Copy, from the material below, every line in which the word "ychoice" can be found.

####################

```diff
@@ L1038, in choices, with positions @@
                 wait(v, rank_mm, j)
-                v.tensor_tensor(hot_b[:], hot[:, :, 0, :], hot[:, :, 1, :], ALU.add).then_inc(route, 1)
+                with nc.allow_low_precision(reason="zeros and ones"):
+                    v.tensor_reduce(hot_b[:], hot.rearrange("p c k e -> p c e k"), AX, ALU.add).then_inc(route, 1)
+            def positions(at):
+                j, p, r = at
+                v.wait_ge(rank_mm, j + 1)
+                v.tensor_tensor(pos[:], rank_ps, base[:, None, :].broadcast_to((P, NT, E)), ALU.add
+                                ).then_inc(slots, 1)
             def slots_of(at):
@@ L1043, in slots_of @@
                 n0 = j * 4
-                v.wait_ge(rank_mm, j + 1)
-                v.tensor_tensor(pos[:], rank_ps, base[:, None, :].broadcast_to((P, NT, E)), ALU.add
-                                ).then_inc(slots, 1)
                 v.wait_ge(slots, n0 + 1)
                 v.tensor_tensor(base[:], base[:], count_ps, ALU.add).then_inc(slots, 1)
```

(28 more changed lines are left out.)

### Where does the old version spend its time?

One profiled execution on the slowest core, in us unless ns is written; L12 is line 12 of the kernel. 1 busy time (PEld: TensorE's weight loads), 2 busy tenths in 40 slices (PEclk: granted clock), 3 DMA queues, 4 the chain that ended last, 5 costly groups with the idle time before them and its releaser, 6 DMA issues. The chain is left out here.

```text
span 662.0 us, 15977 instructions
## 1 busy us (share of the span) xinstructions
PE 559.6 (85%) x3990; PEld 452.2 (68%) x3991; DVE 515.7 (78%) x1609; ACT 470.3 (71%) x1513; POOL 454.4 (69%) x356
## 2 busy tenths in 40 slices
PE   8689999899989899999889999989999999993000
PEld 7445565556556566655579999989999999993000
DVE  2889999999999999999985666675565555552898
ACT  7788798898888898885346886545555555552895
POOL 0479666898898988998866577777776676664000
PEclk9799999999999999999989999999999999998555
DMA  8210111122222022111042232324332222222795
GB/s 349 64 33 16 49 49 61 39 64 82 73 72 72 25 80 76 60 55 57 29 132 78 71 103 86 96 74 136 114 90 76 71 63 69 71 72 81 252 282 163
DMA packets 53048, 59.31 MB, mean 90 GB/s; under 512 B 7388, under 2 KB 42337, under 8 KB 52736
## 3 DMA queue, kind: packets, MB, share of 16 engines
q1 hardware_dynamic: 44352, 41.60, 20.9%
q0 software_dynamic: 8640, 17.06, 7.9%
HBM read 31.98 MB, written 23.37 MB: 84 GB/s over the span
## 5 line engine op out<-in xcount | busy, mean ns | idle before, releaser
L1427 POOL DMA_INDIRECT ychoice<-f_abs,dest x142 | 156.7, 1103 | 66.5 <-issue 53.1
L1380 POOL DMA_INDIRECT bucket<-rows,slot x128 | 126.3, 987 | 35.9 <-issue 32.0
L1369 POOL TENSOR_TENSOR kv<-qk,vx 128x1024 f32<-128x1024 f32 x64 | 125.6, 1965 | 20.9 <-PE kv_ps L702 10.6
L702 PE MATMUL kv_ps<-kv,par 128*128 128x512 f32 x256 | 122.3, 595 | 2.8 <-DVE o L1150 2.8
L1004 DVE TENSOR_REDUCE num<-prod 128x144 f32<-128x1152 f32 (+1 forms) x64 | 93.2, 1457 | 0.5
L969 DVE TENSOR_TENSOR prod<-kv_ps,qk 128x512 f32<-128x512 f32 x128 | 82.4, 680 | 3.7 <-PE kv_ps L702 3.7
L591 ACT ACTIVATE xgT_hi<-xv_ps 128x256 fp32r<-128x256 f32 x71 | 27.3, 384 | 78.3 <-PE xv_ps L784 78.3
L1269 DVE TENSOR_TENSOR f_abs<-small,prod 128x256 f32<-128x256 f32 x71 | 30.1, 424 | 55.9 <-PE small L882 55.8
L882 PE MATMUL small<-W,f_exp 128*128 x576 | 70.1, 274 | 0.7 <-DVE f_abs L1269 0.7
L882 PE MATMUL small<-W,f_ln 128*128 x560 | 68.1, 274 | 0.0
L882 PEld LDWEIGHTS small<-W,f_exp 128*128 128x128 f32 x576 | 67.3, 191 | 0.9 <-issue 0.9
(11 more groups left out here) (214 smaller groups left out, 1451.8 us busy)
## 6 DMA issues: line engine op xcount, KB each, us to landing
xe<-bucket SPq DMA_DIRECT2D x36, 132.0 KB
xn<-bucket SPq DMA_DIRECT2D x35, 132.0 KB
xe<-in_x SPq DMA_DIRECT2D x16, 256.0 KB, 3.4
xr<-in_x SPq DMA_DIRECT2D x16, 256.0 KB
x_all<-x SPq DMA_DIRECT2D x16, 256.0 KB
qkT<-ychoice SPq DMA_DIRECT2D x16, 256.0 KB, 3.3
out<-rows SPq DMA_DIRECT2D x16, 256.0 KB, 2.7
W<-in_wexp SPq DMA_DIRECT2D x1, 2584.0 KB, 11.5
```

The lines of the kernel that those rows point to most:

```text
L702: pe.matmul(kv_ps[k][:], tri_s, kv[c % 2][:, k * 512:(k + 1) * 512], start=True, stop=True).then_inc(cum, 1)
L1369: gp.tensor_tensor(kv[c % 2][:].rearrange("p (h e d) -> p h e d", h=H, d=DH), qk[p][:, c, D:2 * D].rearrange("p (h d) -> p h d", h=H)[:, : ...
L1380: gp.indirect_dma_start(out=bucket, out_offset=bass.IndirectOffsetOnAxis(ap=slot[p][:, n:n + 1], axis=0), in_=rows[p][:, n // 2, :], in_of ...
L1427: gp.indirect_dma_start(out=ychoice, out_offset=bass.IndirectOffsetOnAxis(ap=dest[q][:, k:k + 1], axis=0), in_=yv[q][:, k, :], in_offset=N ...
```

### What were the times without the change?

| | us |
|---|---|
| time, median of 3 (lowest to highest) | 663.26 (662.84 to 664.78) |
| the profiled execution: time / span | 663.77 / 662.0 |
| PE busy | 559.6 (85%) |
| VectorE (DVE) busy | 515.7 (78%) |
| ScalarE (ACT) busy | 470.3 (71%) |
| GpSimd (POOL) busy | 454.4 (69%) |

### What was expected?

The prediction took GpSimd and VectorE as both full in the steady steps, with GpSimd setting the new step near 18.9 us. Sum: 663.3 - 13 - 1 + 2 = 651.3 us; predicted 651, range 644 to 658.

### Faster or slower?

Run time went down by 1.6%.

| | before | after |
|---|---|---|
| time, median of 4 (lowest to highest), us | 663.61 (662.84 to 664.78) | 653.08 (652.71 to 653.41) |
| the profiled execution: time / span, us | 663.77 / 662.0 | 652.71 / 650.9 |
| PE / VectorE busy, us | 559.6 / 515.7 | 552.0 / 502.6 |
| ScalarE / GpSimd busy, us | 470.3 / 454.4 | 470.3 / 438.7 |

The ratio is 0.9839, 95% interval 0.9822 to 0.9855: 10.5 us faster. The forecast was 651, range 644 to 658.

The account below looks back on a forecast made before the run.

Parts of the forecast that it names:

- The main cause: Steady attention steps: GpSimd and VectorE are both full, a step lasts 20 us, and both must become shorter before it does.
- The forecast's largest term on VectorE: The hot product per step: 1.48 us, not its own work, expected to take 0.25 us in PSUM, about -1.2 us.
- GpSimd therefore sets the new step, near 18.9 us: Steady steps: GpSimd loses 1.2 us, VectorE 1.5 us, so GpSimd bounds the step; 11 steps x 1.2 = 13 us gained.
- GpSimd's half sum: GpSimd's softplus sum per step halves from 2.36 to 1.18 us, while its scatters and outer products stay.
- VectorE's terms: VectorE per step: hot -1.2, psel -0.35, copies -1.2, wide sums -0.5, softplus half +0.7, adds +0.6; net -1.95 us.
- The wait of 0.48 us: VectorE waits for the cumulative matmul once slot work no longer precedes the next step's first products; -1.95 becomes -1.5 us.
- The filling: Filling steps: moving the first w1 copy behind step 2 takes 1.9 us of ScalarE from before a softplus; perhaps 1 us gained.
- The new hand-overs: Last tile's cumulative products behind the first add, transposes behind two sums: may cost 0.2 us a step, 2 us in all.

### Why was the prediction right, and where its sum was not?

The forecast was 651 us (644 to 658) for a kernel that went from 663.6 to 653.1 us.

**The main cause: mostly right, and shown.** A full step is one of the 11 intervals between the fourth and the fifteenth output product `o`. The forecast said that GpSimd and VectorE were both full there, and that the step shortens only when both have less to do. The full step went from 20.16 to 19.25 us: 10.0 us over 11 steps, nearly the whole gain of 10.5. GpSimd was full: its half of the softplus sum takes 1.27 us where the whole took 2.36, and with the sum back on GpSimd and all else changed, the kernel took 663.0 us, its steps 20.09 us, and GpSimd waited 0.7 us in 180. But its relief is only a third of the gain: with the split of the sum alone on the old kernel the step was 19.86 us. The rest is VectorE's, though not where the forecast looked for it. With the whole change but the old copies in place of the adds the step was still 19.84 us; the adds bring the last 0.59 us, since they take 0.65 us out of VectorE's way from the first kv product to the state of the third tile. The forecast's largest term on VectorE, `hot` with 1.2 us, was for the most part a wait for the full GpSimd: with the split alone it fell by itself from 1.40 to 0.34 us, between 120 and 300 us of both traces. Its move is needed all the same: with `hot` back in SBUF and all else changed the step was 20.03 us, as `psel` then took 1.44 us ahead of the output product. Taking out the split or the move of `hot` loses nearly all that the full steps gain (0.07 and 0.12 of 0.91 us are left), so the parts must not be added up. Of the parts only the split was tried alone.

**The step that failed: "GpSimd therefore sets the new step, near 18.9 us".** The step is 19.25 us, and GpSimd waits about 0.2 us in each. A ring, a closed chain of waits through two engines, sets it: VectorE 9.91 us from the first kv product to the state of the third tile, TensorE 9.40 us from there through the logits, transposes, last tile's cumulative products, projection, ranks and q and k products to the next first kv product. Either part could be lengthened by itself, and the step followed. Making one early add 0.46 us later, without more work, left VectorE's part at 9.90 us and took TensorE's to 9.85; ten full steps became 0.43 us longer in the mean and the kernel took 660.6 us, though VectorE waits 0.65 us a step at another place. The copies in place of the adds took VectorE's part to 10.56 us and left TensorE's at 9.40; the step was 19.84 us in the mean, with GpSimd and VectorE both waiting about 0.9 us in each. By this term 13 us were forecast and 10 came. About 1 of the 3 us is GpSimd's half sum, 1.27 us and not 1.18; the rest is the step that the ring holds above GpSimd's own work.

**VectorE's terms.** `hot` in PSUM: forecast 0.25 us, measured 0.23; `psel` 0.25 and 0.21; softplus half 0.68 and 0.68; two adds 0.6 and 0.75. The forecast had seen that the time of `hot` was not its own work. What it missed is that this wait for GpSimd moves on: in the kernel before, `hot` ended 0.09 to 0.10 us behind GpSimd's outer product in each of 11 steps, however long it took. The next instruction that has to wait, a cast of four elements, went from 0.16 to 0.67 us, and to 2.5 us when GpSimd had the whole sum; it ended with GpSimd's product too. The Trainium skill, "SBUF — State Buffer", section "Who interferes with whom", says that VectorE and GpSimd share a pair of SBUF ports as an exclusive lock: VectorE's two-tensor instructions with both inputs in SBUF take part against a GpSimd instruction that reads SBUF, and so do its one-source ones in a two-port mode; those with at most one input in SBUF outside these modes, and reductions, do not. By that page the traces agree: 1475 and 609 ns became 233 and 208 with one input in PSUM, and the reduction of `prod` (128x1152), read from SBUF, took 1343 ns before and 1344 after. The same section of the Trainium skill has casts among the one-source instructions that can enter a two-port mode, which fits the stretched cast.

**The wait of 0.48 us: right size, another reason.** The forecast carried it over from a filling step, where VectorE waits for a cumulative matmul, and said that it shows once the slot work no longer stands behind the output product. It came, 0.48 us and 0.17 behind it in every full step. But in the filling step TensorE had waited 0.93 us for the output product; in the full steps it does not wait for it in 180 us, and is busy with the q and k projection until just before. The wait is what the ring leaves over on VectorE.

####################

> [Completed exercise]:
L1427 POOL DMA_INDIRECT ychoice<-f_abs,dest x142 | 156.7, 1103 | 66.5 <-issue 53.1
qkT<-ychoice SPq DMA_DIRECT2D x16, 256.0 KB, 3.3
L1427: gp.indirect_dma_start(out=ychoice, out_offset=bass.IndirectOffsetOnAxis(ap=dest[q][:, k:k + 1], axis=0), in_=yv[q][:, k, :], in_offset=N ...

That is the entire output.